Outre cette poignante et paradoxale performance d'acteur (d'autant plus glaçante que ses ressources paraissent minimales), 'La Mort de Louis XIV' fait une part étonnamment belle aux seconds rôles, en particulier à l'excellent Patrick d'Assumçao, acteur venu du théâtre, découvert au cinéma en 2013 dans 'L'Inconnu du lac' d'Alain Guiraudie, ici remarquable de subtilité et d'équilibre dans le rôle du médecin Fagon.

Mais surtout, à mesure que les scènes se succèdent et se répètent douloureusement, que la gangrène envahit le corps souffrant du roi, une autre dimension du film se fait peu à peu jour. Celle de la plasticité des couleurs. Et d'un authentique climat d'hypnose en quadrichromie : noir, blanc, rouge et or. 

On savait déjà l'ambition esthétique d'Albert Serra. De la frugalité en noir et blanc du 'Chant des oiseaux' à la luminosité glauque d''Histoire de ma mort', le Catalan a toujours su affirmer sa singularité à travers la puissante picturalité de ses longs métrages.

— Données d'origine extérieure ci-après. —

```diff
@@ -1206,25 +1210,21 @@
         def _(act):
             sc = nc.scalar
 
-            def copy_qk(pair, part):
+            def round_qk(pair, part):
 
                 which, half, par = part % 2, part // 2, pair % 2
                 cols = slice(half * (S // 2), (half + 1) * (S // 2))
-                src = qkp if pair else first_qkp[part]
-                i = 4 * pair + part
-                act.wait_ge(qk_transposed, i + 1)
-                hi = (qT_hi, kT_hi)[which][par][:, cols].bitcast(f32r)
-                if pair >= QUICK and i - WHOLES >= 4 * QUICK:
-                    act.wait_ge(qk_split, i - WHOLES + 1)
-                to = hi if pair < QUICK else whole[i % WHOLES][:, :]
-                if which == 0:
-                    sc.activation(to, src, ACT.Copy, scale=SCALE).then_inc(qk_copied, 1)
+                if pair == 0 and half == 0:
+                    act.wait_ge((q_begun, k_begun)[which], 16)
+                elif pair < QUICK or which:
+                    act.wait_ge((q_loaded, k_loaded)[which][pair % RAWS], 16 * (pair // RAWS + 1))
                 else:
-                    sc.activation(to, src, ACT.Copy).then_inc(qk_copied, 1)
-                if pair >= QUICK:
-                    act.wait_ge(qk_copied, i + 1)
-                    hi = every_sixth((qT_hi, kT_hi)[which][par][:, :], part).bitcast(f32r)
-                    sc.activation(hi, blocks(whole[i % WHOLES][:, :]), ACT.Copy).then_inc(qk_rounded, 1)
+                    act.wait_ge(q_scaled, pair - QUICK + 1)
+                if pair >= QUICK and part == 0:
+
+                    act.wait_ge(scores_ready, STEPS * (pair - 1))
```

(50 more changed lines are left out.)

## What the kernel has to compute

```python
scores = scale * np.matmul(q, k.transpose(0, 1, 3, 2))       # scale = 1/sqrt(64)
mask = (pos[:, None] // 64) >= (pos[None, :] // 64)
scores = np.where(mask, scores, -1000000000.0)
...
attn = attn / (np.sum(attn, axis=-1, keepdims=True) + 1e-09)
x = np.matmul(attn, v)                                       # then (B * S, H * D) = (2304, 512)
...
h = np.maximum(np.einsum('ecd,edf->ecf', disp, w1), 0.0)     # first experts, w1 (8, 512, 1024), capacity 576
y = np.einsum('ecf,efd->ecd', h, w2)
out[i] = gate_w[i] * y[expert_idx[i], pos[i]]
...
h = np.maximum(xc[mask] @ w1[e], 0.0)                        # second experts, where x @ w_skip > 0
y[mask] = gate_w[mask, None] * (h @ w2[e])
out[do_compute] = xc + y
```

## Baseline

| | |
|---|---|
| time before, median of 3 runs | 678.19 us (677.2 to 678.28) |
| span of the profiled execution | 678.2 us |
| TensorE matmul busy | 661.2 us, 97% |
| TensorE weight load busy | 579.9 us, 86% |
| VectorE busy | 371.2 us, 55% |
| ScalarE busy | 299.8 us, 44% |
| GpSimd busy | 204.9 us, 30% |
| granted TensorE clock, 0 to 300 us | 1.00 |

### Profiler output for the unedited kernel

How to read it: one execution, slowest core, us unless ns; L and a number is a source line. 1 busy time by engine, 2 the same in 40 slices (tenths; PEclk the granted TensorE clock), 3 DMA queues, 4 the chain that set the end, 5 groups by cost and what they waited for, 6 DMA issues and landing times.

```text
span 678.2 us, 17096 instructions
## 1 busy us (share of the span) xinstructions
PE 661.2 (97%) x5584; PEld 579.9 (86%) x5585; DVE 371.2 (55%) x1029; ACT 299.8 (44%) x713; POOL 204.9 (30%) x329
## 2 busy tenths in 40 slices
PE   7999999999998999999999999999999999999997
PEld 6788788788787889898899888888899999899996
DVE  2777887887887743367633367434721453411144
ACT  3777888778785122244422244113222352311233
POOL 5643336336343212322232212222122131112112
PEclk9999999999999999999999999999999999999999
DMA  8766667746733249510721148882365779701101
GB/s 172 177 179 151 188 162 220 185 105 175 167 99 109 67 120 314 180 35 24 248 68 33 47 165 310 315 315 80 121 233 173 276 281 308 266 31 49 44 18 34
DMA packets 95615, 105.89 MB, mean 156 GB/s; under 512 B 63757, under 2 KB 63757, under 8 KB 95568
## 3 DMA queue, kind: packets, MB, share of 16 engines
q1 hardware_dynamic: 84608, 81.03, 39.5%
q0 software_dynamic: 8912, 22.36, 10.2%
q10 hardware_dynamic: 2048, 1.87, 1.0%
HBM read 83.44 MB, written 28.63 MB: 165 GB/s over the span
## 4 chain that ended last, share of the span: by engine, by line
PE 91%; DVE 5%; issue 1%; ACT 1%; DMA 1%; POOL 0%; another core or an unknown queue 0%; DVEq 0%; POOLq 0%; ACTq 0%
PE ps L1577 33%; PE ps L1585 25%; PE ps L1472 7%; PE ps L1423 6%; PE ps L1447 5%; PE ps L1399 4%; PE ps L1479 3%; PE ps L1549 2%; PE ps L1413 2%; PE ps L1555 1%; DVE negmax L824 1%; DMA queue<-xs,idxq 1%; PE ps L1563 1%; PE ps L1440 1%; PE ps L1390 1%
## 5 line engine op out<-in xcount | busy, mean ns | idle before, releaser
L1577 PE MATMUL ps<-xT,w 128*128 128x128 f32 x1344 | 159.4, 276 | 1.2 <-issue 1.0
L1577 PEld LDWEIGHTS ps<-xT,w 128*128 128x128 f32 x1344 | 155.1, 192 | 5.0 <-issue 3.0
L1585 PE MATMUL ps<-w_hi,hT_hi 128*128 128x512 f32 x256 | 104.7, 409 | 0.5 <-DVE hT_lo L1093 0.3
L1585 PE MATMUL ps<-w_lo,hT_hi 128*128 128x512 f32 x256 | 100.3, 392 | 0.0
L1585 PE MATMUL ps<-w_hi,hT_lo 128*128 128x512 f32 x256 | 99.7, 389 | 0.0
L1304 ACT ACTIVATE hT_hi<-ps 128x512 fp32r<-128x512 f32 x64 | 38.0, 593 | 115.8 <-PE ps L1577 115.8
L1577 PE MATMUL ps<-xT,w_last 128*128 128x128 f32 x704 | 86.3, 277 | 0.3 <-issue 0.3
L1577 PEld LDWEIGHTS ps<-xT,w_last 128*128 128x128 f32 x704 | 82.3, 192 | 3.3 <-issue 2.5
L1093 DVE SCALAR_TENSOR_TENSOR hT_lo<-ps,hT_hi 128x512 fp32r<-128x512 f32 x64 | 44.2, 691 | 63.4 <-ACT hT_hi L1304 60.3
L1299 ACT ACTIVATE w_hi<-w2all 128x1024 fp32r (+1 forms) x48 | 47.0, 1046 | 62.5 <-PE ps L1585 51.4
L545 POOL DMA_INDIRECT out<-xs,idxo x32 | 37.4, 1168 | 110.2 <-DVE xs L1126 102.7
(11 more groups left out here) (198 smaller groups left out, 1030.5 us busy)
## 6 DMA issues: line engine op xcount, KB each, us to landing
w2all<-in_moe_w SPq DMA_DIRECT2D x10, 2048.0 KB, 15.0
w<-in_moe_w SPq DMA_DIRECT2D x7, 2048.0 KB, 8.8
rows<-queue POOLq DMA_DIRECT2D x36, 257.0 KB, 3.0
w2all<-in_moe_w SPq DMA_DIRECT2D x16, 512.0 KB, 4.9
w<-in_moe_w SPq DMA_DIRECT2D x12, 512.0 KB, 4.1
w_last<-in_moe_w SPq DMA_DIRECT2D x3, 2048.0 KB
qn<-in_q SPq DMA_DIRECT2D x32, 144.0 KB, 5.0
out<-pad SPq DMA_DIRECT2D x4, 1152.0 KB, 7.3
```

Mais sans doute jamais son cinéma n'était parvenu à ce degré d'incandescence, à ce jeu majestueux et funèbre sur les clairs-obscurs, quelque part entre Goya et Georges de La Tour. 

Chamboulant, fascinant, écrasant, 'La Mort de Louis XIV' est un film inconfortable et claustrophobe, traversé de transperçants moments de grâce, de poésie suspendue. Comme une mort lente et douloureuse du cinéma lui-même. En attendant la résurrection, peut-être ? Après tout, ça ne nous surprendrait pas tant que ça qu'Albert Serra se lance dans une vie de Jésus. De Lazare. Ou, peut-être plutôt, de Judas.

   

 

>>> 'La Mort de Louis XIV' d'Albert Serra, avec Jean-Pierre Léaud (distribution Capricci). En salles à partir du mercredi 2 novembre.